というわけで角川文庫から再録アンソロジーが発売になるよ!
タイトルは10代のための新名作 君が見つける物語 スクール編です。
私の収録作品は『檸檬のころ』から「たんぽぽのわたげみたいだね」です。
発売予定日は本日25日、地方によって誤差あり、です。

私も半分以上読みましたが(今読んでる途中ですが)
正直「10代」って広くとったな……と思いました。
本が好きな11歳から、本なんて触りたくない16歳辺りまでが
メインターゲットかもしれません。
高校生で本好きとかだったら、自分で好きな本を探すほうがいいかな!
なにしろ全ジャンルごった煮、みたいな感じなので。
いや、ごった煮状態を否定するわけではなくてですね、
本当に「本読めって言われるけど、何読めばいいのか見当もつかねーよ!」
みたいな人には、ごった煮こそいいんだろうなと思います。

実際私は10代のころ、一般文芸で何読めばいいのかわかんなすぎて
小6から高2くらいまでラノベラブ☆ だったし!
(まーそれでいいじゃんって気もするんですけど)

「スクール編」のほか、「放課後編」も同時発売、
たぶん他のテーマも順次刊行されていきます。
お楽しみに!(自分はここまでなので無責任に言っとく)

しかし、再録アンソロジーってもっとあってもいいと思いませんか。
まあ漫然とつぎはぎ再出版状態になったら気持ち悪いでしょうけど!
『温泉小説』






とかは、書店で見て
素敵だなって思いました(すみません読んではいません)。
こういう、骨組みがしっかりしてて水準も高そうな
アンソロジーなら、いっぱい読みたいですけどね。
権利とかめんどくさいことがあるんでしょうか。
私は今回なにもめんどくさいことはありませんでしたが
(他社の文庫に再録をご快諾下さった幻冬舎さんに感謝します)。

今日からの角川さんを皮切りに、
各社「夏の文庫フェア」が始まるようですね。
地方でも各社100冊並ぶのかな~?
東京を出て初めての夏フェアなので、店頭がどうなるのか気になります。
by refri5erat0r | 2008-06-25 11:27 | 旧・告知

人間補欠合格(6/18)

こんにちは。
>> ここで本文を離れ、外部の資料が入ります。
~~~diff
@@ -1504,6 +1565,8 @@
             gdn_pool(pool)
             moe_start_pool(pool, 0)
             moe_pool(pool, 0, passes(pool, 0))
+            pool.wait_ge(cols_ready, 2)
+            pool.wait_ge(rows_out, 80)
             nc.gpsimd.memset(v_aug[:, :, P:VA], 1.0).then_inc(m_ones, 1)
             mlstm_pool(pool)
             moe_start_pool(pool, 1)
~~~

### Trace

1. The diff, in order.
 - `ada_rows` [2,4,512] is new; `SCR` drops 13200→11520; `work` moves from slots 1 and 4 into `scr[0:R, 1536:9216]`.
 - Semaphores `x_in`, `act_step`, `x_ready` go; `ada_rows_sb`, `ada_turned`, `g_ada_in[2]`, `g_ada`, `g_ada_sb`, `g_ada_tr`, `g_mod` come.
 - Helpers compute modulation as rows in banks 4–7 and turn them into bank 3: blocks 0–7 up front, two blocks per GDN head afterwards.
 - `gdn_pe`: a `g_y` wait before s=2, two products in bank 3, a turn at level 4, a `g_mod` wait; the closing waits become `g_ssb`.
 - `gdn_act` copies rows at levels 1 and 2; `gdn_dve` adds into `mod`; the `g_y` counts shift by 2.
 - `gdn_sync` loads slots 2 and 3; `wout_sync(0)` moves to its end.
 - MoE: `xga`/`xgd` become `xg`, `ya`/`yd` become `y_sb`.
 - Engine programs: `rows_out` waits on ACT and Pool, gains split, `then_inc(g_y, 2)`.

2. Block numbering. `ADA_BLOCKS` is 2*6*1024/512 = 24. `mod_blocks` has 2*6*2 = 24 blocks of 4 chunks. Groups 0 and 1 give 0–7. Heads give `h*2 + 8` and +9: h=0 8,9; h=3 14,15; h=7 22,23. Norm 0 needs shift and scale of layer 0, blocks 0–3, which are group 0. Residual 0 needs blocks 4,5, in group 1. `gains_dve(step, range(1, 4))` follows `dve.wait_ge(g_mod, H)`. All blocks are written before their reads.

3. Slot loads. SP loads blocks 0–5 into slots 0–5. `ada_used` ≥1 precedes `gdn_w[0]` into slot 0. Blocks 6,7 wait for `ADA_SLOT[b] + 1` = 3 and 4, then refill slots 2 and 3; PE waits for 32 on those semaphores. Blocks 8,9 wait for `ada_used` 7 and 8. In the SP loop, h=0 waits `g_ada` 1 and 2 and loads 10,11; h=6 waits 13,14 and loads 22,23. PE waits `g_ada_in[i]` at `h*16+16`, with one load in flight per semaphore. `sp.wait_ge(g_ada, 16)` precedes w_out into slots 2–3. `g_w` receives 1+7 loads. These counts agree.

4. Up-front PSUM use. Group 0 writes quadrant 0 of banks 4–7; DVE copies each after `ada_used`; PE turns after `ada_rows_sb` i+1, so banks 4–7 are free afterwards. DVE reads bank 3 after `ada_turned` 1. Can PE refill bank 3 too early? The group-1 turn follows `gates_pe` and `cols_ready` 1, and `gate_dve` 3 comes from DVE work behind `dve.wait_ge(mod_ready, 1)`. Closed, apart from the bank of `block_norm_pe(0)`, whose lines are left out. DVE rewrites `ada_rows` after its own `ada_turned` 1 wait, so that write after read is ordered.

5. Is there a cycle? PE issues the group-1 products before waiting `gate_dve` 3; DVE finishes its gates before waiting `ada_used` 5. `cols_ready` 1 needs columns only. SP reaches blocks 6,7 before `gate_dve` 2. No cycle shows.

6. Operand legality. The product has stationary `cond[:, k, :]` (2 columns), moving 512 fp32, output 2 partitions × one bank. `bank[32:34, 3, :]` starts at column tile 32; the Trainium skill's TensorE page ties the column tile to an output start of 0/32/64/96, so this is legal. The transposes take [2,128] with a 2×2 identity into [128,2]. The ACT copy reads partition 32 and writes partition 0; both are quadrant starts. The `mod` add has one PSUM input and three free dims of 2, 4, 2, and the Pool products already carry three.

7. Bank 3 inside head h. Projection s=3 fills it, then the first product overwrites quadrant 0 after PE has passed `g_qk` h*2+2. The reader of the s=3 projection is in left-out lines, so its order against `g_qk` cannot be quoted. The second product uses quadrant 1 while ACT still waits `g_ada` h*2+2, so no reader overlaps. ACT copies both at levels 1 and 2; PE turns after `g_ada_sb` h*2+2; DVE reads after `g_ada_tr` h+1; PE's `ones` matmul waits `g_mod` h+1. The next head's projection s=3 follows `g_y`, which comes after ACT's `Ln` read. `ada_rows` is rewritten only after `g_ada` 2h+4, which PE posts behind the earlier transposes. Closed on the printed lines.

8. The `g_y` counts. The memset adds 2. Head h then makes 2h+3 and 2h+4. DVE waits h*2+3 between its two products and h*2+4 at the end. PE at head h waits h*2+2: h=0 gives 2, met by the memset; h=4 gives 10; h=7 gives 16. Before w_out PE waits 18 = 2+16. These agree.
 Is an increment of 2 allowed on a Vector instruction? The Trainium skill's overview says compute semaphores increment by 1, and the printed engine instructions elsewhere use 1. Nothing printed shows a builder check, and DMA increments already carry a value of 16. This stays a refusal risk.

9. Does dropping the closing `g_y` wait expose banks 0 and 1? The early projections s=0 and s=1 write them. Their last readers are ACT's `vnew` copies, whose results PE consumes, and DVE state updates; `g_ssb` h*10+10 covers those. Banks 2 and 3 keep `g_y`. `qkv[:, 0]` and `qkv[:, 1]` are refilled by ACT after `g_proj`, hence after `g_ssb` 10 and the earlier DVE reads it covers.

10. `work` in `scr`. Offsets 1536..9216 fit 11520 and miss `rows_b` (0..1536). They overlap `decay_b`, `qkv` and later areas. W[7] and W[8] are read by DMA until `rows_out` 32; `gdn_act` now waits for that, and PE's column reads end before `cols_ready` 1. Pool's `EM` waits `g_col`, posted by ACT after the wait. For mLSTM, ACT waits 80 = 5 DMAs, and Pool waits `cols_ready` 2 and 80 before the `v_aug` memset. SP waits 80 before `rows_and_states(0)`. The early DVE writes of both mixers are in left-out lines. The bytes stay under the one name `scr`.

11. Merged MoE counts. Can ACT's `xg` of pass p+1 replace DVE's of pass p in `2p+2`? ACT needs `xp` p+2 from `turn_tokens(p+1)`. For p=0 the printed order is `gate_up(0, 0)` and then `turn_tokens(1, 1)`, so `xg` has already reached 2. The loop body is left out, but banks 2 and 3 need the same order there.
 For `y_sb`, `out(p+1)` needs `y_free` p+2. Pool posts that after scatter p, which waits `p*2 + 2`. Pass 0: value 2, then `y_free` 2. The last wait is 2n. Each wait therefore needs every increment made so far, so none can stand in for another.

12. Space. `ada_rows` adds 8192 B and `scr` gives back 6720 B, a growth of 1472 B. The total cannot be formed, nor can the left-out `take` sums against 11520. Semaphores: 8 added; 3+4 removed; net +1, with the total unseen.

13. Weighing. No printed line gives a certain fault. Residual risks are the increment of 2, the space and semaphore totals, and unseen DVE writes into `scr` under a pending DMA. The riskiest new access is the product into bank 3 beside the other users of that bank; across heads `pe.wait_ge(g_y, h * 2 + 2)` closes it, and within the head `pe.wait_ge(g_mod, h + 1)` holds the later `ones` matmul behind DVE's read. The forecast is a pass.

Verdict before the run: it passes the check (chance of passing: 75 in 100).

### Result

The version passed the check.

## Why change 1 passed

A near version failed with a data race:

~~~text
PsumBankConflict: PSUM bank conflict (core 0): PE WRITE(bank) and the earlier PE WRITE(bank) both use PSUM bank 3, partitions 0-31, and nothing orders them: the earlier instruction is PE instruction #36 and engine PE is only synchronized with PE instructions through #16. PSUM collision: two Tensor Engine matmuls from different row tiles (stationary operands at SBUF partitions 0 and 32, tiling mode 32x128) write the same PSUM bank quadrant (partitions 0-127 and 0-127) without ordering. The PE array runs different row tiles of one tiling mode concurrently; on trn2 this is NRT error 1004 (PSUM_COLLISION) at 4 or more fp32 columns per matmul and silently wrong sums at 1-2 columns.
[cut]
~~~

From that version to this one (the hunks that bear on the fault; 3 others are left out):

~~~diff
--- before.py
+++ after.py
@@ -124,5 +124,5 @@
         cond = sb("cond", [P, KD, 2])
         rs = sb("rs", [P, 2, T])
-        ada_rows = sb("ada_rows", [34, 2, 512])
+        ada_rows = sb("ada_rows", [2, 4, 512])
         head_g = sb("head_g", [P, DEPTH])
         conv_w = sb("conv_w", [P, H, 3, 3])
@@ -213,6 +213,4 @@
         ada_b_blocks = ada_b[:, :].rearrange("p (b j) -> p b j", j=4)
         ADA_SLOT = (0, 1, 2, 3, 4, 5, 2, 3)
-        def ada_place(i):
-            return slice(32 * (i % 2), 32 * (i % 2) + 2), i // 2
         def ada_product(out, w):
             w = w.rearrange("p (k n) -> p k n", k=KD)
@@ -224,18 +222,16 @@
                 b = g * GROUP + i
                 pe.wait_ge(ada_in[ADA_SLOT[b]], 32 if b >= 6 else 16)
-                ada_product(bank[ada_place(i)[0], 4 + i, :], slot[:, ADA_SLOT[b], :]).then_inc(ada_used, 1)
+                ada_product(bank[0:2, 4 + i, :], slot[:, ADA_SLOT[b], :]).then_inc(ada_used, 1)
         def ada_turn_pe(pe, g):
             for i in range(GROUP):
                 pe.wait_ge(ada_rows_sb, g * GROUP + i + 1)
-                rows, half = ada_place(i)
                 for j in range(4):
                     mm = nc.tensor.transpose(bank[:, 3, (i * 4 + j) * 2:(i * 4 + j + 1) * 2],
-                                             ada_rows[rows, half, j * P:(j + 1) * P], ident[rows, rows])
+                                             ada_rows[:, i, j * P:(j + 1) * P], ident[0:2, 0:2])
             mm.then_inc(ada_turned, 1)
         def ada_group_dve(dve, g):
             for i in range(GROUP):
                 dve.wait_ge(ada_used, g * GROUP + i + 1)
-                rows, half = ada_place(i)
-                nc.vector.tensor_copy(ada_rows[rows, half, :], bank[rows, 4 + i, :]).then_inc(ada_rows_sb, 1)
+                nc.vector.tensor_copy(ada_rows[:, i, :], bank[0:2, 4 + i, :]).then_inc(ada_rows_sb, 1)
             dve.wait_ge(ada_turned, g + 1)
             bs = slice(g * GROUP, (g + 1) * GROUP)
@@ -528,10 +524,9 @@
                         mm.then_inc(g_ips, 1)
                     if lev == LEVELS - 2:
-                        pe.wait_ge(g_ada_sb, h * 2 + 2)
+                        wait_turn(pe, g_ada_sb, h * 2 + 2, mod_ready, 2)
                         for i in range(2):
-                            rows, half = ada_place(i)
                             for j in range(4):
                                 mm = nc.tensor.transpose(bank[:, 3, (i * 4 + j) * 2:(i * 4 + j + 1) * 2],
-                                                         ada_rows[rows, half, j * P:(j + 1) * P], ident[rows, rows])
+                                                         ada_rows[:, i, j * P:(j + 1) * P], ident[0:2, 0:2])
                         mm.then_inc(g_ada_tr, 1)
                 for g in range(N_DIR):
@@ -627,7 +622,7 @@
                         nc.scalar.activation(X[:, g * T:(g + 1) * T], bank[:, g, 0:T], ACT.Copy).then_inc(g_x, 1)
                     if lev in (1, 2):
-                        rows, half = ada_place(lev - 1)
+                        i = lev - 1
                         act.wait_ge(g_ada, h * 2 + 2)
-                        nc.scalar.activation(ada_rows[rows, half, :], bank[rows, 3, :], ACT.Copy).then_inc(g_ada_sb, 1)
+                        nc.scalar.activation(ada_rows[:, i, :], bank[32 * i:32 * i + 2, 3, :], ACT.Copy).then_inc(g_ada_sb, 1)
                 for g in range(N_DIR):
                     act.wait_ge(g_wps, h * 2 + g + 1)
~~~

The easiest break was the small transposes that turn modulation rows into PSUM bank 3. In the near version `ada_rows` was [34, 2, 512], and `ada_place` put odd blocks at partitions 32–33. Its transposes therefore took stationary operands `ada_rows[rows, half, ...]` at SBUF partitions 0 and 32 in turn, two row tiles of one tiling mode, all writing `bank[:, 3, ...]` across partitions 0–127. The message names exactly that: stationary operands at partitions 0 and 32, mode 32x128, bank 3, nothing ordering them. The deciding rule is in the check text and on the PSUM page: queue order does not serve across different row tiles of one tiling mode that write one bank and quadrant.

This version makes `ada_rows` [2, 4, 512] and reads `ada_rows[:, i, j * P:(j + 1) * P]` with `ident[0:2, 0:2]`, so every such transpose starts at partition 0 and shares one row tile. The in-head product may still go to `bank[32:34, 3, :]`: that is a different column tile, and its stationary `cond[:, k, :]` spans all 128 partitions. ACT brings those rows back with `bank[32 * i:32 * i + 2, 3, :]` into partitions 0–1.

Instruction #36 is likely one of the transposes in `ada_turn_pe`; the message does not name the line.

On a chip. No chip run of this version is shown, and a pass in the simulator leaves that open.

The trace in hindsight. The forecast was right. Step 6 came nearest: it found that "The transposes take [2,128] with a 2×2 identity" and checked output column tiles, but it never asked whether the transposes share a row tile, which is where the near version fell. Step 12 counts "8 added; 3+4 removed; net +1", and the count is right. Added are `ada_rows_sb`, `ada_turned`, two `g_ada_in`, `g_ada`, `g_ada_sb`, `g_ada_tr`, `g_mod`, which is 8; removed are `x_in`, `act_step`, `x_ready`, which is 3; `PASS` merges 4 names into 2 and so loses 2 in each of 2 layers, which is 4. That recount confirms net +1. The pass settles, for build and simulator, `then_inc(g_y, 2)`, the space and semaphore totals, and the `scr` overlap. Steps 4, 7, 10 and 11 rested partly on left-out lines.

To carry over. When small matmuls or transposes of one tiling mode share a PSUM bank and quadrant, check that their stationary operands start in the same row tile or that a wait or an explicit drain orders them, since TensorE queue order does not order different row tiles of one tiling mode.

豊島ミホです。

太宰の「人間失格」を読みまして。3読目。

別に心動かされなかった自分にびっくりした……!
21歳の時(2読目)の心の震えっぷりはどこへ。

ちなみに桜桃忌にあわせて読んだのではないです。
どっちかっていうとアキバの通り魔事件からの連想。
犯人が青森の人だったからと、あと、
「『人間失格』読め……!」ってちょっと思ったから?

以前読んだ時に必死で私的な日記に抜き書きした部分とか
「ココからココまで」ってはっきりとわかるのに
それを抜き書きした自分が他人のようにしか感じられない。
君はそう思っているんだね……ふうん、みたいな。

いやむろん、文章がうめぇ……溶けそうなほどうめえ!
って箇所はありましたけれども(第二の手記最後の一文とか)、
技巧の問題じゃなく個人的な共感度数ではかなり読んだっけなかったです。

でも、「なんだこんなものか」と冷めた感想を得たわけではなく、
「太宰の季節を過ぎた俺やべえ!」と本気で焦っている今!
最近、ショッピングセンターではしゃぐ女子中学生を見ては
「私も年とったな……」と感じることが多かったのですが
外見だけじゃなく中身も年とってしまった!

しかもその現象は成長ではなく老いのよーな気がする。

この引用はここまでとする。